Empowering the Growth of International ADR
The supply side and the demand side can do it together
Michael Leathes 
In recent years, corporate users of ADR services have demanded greater transparency into the skills, experience and suitability of ADR providers and the adoption of stronger professional ethical standards and disciplinary processes. These calls are turning into dissatisfaction. The markets serving corporate client needs can, without great effort or cost, address the user demand quickly, effectively and economically worldwide. This opinion piece suggest how that can be done and invites views via an online comment page for a follow-up piece.
In May 2007, Michael McIlwrath of GE Oil & Gas published an article  in Arbitration, the journal of the Chartered Institute of Arbitrators, entitled Grading the Arbitrator. He proposed that, using a questionnaire, parties should give feedback to arbitrators on how they managed and handled the process. He suggested that, in an appropriate way, that feedback should be publicly available as an aid to the notoriously difficult but critical task of selecting competent, suitable arbitrators. Arbitrators claimed the quality of the feedback could be influenced by outcome bias, but Mr McIlwrath suggested that this could be overcome by a system of quality control. In articles in 2005 and 2006, Professor Catherine Rogers at Penn State Law had floated similar ideas, including a fee-based service to which parties could subscribe. The arguments in favor of a feedback scheme extended beyond facilitating arbitrator selection and extended to improving the predictability, and therefore the reputation, of arbitration.
In 2008, the International Mediation Institute (IMI) launched its mediator certification scheme, at the core of which is an independently-prepared Feedback Digest based on a Feedback Request Form and an identification of the Code of Conduct and Disciplinary Process to which mediators publicly subscribe. About 400 mediators are now IMI Certified and there are 26 Qualifying Assessment Programs in 16 countries that enable ADR institutions and trainers to qualify mediators for IMI Certification, with more in the pipeline.
The past two years have seen further calls in international arbitration circles for greater transparency of key indicia of provider performance. The Milan Chamber of Commerce, for example, has proposed “anonymized” arbitral awards to give users greater insight into the decisions taken in arbitrations conducted under the auspices of that institution. The fact is that users need greater transparency and higher standards in the delivery of all ADR services.
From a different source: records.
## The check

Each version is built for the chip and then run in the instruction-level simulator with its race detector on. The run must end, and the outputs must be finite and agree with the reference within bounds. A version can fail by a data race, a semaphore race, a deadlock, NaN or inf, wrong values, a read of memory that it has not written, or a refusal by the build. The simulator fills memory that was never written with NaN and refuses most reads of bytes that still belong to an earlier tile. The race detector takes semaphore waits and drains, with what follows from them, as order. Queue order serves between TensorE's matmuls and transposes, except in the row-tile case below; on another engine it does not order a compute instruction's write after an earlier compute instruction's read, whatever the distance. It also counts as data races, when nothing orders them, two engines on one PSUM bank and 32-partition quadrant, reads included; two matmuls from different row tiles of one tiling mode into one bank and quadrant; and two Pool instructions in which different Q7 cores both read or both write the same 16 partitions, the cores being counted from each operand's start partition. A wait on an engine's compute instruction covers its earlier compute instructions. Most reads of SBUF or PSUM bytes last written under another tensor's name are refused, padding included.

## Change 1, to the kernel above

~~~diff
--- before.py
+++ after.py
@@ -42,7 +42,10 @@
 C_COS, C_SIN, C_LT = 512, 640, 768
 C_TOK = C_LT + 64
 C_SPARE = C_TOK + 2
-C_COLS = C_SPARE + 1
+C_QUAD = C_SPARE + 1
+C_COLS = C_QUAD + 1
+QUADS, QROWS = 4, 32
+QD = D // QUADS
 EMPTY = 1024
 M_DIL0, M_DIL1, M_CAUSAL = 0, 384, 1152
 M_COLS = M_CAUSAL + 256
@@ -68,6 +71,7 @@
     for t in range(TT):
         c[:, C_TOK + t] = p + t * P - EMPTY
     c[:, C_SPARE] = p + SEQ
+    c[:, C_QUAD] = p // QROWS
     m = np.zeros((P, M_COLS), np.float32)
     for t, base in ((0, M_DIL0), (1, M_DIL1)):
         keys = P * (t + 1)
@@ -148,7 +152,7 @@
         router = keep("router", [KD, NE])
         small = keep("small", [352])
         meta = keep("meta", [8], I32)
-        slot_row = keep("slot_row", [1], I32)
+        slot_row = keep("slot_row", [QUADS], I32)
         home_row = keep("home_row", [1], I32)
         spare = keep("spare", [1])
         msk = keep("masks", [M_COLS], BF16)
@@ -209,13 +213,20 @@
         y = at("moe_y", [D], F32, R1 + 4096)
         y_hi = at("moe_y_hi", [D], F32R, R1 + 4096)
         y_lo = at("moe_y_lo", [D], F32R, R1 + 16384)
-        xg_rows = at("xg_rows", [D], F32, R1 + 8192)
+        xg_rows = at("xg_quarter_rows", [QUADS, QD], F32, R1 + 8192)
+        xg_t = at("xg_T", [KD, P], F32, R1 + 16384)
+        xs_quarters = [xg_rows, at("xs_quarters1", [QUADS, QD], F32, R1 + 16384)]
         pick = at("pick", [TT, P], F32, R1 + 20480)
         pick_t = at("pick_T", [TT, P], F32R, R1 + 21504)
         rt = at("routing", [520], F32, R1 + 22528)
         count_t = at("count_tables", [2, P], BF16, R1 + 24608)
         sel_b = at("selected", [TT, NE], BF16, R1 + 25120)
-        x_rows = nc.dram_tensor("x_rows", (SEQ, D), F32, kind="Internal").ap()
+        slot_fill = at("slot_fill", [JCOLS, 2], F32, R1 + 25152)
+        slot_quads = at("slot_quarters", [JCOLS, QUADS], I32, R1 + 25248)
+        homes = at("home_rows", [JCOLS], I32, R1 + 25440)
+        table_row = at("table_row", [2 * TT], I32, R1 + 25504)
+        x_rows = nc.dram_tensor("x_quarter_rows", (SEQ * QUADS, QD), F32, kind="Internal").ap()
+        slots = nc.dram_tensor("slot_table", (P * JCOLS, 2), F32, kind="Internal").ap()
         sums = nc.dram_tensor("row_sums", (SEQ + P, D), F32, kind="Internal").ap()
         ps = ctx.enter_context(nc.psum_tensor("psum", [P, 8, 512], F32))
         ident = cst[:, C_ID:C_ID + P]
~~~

The international mediation field provides useful pointers. The IMI Certification Scheme, launched in 2008 by users in collaboration with international ADR providers, initially met with skepticism from the market. However, the prominent presence on the IMI Board of international corporate users caused skeptics to think again. About 400 mediators now fully IMI Certified with user Feedback Digests embedded in their profiles and a declaration of the Code of Professional Conduct and disciplinary process to which they subscribe.
As arbitration and mediation are both highly competitive and fragmented fields, it is hard for providers to act collectively. Yet they must. The only forums where arbitration organizations come together at an international level conferences of the ABA Section of Dispute Resolution, the Institute for Transnational Arbitration (ITA) and the International Council for Commercial Arbitration (ICCA). Mediation providers have the annual UIA World Forum of Mediation Centers. Industry structural change to address user demand rarely gets discussed at these events.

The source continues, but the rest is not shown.